Corn, wheat and cattle end higher Thursday, with soybeans and hogs weaker.
Tomm Pfitzenmaier with Summit Commodity Brokerage says corn is being pushed by strong demand from ethanol and exports.
USDA reported another 15.5 million bushels of flash sales Thursday morning and weekly exports of 142 million bushels, the highest in 3 1/2 years.
But how much higher can corn go before U.S. prices becomes unattractive to exporters?
Pfitzenmaier says, “That’s the key isn’t it? I mean it’s getting more expensive for them as the dollar has been quite firm that doesn’t help. China has bought a little bit of corn but they don’t seem inclined to buy much.”

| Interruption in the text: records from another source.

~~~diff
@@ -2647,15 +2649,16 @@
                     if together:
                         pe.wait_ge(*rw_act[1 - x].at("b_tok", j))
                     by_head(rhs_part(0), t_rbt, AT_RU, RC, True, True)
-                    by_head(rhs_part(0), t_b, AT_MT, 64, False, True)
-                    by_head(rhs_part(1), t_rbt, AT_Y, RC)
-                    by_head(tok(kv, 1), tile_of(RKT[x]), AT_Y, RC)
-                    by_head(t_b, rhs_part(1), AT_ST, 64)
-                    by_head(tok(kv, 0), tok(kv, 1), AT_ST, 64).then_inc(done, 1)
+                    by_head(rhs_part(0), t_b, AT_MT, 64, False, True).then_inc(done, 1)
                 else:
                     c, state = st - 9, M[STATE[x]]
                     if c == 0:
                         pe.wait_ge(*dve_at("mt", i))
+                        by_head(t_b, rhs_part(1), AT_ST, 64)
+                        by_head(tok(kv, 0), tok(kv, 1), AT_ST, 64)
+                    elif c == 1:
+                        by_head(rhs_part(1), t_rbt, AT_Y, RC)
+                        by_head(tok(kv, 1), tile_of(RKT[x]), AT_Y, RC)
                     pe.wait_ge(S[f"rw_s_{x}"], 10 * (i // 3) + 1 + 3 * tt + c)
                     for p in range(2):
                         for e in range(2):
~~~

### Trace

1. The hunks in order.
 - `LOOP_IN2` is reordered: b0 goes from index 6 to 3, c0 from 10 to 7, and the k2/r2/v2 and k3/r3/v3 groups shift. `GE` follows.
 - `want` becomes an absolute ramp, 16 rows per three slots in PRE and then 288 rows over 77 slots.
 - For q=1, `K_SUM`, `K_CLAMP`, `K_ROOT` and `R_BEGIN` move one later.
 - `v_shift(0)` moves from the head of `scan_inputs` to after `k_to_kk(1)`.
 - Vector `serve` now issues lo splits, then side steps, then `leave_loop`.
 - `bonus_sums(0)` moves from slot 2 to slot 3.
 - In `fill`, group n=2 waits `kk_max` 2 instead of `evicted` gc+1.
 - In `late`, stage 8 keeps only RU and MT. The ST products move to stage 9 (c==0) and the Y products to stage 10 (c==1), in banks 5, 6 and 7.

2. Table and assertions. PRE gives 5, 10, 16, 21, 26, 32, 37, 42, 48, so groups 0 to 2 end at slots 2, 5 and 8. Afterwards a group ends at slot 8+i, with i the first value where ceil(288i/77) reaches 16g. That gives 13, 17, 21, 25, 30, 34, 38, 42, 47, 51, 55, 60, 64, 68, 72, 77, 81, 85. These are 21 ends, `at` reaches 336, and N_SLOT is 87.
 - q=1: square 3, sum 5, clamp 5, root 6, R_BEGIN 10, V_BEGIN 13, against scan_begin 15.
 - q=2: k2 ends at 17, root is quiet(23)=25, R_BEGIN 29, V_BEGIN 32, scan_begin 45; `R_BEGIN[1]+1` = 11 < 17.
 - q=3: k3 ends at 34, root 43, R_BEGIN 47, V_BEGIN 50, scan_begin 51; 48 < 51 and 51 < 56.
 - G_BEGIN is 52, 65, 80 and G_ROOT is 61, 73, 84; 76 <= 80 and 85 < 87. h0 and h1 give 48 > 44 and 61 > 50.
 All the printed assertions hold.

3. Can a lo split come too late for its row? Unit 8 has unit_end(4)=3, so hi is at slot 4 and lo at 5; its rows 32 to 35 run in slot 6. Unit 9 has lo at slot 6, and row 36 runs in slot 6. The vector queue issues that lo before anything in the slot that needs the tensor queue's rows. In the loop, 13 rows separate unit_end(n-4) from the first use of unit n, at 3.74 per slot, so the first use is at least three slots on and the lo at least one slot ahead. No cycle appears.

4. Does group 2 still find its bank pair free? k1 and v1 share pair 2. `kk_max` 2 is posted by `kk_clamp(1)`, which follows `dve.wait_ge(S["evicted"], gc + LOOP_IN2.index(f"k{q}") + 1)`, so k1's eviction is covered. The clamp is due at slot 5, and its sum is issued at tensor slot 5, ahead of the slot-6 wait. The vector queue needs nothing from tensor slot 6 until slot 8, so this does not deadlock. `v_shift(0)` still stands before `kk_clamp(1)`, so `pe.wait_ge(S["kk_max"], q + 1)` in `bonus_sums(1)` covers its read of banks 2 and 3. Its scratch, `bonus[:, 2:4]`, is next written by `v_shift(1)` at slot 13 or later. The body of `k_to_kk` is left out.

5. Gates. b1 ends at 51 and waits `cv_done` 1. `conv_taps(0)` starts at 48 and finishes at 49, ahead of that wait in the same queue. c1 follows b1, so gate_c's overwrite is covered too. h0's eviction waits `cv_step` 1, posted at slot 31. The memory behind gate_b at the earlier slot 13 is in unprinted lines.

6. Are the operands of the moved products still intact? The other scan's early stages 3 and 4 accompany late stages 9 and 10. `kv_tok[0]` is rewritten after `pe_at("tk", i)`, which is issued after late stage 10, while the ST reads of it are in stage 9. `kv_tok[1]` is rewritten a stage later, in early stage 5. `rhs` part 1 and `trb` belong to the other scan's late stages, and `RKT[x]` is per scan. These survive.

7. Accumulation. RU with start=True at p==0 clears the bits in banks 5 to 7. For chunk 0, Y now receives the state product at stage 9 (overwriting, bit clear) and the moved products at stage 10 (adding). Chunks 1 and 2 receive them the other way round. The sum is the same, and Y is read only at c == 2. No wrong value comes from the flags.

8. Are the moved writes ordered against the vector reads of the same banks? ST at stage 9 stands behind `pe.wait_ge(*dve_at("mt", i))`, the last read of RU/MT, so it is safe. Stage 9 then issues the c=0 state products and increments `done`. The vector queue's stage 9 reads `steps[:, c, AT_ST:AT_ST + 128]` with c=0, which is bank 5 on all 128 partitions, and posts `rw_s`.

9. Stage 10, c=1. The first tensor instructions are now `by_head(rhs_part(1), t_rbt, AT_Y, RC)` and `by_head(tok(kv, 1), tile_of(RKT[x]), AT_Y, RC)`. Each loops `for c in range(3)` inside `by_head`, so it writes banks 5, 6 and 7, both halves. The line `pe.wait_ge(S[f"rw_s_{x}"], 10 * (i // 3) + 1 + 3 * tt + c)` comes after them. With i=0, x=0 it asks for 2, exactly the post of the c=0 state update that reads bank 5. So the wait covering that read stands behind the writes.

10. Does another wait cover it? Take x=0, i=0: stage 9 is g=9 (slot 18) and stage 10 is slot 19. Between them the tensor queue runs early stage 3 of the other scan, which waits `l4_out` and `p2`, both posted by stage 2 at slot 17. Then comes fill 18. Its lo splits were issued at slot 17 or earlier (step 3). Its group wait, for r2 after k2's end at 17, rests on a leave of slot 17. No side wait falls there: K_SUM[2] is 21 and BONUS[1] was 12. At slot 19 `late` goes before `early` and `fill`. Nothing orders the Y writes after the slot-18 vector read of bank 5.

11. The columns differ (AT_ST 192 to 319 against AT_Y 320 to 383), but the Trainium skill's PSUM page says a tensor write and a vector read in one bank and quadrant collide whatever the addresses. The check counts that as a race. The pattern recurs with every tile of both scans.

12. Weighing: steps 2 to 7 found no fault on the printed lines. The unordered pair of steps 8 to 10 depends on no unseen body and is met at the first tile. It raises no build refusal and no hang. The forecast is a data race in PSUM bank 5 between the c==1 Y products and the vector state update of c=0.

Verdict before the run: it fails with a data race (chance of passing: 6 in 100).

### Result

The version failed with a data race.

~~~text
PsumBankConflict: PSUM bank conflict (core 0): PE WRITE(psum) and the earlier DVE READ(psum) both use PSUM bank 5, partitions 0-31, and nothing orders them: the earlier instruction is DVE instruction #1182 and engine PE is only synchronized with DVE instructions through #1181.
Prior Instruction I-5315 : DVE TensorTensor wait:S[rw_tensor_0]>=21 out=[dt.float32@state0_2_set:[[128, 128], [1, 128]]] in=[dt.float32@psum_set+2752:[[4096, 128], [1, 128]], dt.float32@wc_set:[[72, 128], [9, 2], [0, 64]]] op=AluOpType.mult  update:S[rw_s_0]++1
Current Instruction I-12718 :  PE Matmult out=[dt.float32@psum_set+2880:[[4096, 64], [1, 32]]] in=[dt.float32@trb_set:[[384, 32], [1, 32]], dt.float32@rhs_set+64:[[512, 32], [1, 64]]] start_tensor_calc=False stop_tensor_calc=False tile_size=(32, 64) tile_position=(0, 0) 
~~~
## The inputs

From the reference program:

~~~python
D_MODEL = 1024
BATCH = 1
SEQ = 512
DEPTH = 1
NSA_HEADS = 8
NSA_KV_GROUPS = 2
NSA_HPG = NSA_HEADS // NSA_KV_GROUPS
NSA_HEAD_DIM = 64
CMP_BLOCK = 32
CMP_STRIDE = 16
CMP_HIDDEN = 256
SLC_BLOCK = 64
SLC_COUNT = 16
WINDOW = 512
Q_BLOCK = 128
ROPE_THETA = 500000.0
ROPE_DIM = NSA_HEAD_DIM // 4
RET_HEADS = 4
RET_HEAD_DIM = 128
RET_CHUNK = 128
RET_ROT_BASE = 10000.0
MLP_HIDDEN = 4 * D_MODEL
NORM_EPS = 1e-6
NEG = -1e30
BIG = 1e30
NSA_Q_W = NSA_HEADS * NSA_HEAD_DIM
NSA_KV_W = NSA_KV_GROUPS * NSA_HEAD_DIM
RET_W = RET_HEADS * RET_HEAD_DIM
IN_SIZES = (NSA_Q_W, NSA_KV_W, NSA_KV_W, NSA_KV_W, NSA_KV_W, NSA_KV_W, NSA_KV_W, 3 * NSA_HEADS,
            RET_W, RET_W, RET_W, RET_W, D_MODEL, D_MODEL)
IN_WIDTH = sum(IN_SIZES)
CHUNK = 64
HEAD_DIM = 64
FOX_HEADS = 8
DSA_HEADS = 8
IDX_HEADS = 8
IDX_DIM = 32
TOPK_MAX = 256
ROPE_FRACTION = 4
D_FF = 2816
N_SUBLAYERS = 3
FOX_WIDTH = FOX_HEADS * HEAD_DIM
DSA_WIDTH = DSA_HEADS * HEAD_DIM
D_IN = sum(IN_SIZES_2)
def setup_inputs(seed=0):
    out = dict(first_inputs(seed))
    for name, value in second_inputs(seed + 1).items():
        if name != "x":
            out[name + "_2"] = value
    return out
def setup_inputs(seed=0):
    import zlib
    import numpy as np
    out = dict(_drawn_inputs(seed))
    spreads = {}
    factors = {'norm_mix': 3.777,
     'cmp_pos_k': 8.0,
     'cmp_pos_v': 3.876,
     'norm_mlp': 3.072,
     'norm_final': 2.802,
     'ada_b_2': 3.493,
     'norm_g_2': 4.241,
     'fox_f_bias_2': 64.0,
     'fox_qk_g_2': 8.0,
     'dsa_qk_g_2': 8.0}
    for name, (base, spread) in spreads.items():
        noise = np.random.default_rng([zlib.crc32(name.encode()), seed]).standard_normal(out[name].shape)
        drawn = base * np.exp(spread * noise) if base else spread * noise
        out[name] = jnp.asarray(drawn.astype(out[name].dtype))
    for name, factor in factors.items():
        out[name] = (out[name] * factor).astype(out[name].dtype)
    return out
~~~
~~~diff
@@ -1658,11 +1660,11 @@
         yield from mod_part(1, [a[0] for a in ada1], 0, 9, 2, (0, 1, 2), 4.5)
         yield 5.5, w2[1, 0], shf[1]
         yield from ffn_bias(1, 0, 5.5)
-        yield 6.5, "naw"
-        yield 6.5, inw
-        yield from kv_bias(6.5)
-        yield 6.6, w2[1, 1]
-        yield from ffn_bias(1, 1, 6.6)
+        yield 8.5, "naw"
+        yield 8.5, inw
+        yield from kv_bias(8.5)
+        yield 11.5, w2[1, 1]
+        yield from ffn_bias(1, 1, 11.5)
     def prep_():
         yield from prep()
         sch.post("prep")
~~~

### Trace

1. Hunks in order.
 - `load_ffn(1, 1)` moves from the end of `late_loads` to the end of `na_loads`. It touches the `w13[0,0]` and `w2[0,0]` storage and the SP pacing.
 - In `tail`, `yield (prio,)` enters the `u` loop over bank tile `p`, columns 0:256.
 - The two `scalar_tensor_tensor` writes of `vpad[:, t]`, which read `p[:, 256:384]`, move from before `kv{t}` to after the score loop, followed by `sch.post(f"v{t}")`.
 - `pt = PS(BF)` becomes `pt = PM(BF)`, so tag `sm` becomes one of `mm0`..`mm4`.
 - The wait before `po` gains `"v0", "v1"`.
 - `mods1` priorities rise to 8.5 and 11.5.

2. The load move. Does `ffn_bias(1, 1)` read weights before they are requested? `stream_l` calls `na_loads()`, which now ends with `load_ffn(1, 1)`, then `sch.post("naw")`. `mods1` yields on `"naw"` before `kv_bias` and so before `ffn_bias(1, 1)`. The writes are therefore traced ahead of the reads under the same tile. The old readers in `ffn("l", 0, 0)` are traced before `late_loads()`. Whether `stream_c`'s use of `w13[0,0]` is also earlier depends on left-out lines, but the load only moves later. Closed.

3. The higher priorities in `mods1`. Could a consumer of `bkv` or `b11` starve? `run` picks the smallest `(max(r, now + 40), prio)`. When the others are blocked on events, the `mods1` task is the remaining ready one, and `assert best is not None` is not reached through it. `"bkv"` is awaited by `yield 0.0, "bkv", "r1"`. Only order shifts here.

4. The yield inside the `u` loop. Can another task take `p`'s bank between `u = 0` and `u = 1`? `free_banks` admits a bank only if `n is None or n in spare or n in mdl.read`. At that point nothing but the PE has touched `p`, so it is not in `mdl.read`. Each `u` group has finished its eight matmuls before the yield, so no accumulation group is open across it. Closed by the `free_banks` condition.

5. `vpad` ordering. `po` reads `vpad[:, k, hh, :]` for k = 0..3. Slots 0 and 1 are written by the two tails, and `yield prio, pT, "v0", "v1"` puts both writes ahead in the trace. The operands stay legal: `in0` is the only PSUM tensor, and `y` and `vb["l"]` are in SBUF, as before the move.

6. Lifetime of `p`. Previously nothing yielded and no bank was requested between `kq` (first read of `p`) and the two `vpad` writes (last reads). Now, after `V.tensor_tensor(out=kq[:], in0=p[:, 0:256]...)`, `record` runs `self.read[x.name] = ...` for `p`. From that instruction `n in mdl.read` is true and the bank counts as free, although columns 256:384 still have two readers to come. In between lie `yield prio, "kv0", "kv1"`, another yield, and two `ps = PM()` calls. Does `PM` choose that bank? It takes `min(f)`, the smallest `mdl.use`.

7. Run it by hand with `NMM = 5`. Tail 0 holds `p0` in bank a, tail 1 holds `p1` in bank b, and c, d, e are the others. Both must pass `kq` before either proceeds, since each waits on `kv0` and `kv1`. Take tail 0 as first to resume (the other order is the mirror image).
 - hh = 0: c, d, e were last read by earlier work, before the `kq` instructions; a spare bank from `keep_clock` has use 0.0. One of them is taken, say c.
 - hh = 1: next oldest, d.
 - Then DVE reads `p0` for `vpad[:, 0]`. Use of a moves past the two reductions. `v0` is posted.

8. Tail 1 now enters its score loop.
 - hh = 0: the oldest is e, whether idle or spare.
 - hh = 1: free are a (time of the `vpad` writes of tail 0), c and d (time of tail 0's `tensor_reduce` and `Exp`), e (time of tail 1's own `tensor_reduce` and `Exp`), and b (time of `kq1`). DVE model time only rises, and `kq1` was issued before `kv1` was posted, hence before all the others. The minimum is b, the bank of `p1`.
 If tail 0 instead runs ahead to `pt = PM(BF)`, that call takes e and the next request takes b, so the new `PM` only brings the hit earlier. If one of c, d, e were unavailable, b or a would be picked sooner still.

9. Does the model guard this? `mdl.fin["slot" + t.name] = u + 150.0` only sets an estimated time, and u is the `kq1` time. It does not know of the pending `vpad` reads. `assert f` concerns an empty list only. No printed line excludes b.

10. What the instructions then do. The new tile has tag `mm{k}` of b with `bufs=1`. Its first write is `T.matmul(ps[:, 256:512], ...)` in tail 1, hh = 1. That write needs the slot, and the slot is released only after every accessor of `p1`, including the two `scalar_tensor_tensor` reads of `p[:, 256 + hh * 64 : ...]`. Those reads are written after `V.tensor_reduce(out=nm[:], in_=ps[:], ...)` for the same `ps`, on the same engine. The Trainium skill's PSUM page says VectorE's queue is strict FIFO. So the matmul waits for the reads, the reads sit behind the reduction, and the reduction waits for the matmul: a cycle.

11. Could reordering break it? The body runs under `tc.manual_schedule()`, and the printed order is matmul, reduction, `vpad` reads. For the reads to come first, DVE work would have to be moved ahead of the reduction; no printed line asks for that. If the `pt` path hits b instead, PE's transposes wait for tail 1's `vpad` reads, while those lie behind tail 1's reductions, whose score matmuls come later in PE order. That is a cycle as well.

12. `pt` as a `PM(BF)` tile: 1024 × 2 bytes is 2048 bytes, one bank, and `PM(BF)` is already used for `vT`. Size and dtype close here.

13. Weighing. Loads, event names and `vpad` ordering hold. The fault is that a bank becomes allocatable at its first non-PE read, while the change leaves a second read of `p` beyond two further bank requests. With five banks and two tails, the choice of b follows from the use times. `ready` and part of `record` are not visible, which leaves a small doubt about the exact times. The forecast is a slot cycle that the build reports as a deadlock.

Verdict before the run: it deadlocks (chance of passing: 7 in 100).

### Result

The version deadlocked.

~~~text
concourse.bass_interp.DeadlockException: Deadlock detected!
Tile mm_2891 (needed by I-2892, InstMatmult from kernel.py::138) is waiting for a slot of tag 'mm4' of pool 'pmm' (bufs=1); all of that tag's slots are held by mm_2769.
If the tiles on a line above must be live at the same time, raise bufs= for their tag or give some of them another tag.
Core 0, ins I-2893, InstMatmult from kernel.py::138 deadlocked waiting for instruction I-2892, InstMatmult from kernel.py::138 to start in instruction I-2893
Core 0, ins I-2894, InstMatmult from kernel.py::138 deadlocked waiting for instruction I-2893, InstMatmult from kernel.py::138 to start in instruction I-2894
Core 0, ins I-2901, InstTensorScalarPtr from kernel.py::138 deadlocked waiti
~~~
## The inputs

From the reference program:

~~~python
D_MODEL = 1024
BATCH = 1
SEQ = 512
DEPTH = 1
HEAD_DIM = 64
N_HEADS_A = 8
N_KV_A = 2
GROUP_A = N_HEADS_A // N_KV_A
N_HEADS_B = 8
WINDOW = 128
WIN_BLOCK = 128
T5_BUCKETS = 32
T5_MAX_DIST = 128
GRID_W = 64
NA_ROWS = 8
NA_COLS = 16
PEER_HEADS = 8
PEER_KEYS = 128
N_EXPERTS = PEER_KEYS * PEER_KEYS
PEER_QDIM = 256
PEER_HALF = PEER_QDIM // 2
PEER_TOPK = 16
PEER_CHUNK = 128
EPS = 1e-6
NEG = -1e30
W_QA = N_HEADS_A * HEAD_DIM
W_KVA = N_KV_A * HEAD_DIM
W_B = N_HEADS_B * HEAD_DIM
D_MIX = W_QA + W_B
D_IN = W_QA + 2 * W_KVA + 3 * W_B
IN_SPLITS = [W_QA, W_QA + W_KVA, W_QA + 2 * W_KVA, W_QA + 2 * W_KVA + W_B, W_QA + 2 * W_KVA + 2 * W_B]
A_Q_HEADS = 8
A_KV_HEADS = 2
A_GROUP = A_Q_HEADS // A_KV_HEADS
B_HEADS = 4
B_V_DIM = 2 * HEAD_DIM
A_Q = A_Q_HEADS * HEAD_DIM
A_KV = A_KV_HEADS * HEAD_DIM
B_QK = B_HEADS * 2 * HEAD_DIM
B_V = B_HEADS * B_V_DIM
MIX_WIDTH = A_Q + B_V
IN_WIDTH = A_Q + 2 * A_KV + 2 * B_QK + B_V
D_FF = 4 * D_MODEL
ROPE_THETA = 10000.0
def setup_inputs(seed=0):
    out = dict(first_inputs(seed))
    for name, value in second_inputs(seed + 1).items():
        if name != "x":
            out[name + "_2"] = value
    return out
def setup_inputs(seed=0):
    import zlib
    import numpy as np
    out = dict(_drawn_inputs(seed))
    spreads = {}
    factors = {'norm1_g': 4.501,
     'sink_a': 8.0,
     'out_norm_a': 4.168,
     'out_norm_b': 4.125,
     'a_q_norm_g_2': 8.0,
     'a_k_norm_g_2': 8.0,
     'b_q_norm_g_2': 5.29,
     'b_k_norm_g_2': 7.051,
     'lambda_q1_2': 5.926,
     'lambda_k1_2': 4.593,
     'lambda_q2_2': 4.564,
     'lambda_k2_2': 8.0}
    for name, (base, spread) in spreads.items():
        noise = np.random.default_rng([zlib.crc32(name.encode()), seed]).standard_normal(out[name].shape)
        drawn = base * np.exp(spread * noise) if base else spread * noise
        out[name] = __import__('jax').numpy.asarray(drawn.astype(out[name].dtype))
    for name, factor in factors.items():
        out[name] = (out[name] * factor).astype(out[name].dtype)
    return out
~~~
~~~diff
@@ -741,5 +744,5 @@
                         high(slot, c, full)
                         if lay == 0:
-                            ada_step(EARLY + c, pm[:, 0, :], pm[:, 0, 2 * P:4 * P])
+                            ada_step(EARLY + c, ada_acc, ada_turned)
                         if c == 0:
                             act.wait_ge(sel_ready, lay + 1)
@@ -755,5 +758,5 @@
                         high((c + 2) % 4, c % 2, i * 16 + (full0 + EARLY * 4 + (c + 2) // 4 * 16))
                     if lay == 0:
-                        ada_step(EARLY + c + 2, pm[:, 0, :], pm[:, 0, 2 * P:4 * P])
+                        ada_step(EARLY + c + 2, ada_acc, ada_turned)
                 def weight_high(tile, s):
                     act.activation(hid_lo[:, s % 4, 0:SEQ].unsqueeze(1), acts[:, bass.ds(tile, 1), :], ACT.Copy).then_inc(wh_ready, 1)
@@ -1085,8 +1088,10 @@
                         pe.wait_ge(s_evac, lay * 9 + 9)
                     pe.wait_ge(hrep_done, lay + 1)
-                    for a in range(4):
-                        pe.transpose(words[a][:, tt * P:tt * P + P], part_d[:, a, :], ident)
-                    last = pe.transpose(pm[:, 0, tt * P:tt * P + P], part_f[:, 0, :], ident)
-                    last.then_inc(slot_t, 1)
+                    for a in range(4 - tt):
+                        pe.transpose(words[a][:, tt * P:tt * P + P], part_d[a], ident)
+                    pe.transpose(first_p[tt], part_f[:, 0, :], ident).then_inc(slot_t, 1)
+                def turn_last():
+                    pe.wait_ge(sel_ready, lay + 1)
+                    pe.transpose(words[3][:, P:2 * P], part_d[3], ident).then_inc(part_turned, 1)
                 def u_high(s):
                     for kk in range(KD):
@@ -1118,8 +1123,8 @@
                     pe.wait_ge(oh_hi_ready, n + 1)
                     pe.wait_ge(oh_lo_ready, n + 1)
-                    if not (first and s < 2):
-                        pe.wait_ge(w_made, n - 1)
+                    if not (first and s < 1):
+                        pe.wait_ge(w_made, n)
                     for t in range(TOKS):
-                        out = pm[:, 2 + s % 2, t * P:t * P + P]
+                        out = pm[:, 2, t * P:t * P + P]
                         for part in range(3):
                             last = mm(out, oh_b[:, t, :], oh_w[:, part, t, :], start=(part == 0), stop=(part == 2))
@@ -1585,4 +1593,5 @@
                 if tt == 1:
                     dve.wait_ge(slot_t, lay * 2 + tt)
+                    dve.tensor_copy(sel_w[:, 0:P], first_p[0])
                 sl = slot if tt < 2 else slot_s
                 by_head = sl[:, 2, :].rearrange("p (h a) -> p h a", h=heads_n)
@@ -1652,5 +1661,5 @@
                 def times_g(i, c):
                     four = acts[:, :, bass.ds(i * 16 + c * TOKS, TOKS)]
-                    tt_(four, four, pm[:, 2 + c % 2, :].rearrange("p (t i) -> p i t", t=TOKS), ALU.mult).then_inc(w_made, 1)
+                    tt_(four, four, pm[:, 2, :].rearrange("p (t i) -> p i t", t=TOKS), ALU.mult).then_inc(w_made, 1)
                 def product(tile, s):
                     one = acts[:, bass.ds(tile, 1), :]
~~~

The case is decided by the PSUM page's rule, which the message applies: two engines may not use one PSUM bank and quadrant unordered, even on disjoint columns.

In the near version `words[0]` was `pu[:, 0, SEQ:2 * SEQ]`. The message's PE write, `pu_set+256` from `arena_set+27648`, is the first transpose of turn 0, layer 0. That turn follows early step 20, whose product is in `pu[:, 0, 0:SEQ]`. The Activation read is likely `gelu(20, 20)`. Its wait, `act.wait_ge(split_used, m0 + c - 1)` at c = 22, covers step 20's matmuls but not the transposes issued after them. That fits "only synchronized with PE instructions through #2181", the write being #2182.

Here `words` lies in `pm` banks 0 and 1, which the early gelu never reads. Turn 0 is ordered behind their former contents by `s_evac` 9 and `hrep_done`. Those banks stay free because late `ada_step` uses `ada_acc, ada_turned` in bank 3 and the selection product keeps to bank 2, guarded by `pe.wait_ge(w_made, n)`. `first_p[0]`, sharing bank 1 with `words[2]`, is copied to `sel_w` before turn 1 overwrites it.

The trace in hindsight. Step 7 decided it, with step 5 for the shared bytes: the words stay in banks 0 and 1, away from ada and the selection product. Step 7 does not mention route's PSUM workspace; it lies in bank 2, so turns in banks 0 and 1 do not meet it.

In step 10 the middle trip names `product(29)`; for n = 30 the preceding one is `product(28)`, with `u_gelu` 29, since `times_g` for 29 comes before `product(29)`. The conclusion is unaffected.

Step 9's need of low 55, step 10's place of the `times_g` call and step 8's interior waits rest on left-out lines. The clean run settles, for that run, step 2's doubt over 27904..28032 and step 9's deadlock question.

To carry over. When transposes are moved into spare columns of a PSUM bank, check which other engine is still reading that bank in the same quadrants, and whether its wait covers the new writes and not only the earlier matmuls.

The charts look positive for corn with December above the 50 and 100 day moving averages which may be attracting some fund buying.
However, that contract is getting close to the next layer of chart resistance and the October high of $4.34 which he says may be difficult to get through.
Soybeans also saw strong weekly exports of over 79 million and another 7.3 million bushels of flash sales to unknown.
However the market had a disappointing close running into chart resistance.
Pfitzenmaier says he is concerned that soybean export buying has run its course especially with South America now receiving rains.
Wheat followed corn and got some help from a weaker dollar and decent exports.
However, wheat continues to run into technical resistance.
Cattle futures recovered with higher cash trade at mostly $190 in the South, up $2 and up to $192 in the North.
Pfitzenmaier thinks cash and futures can continue to grind higher taking out the old highs and getting December live cattle above $190.
Lean hog futures made fresh for the move highs then scored a reversal so he thinks that market may be topping.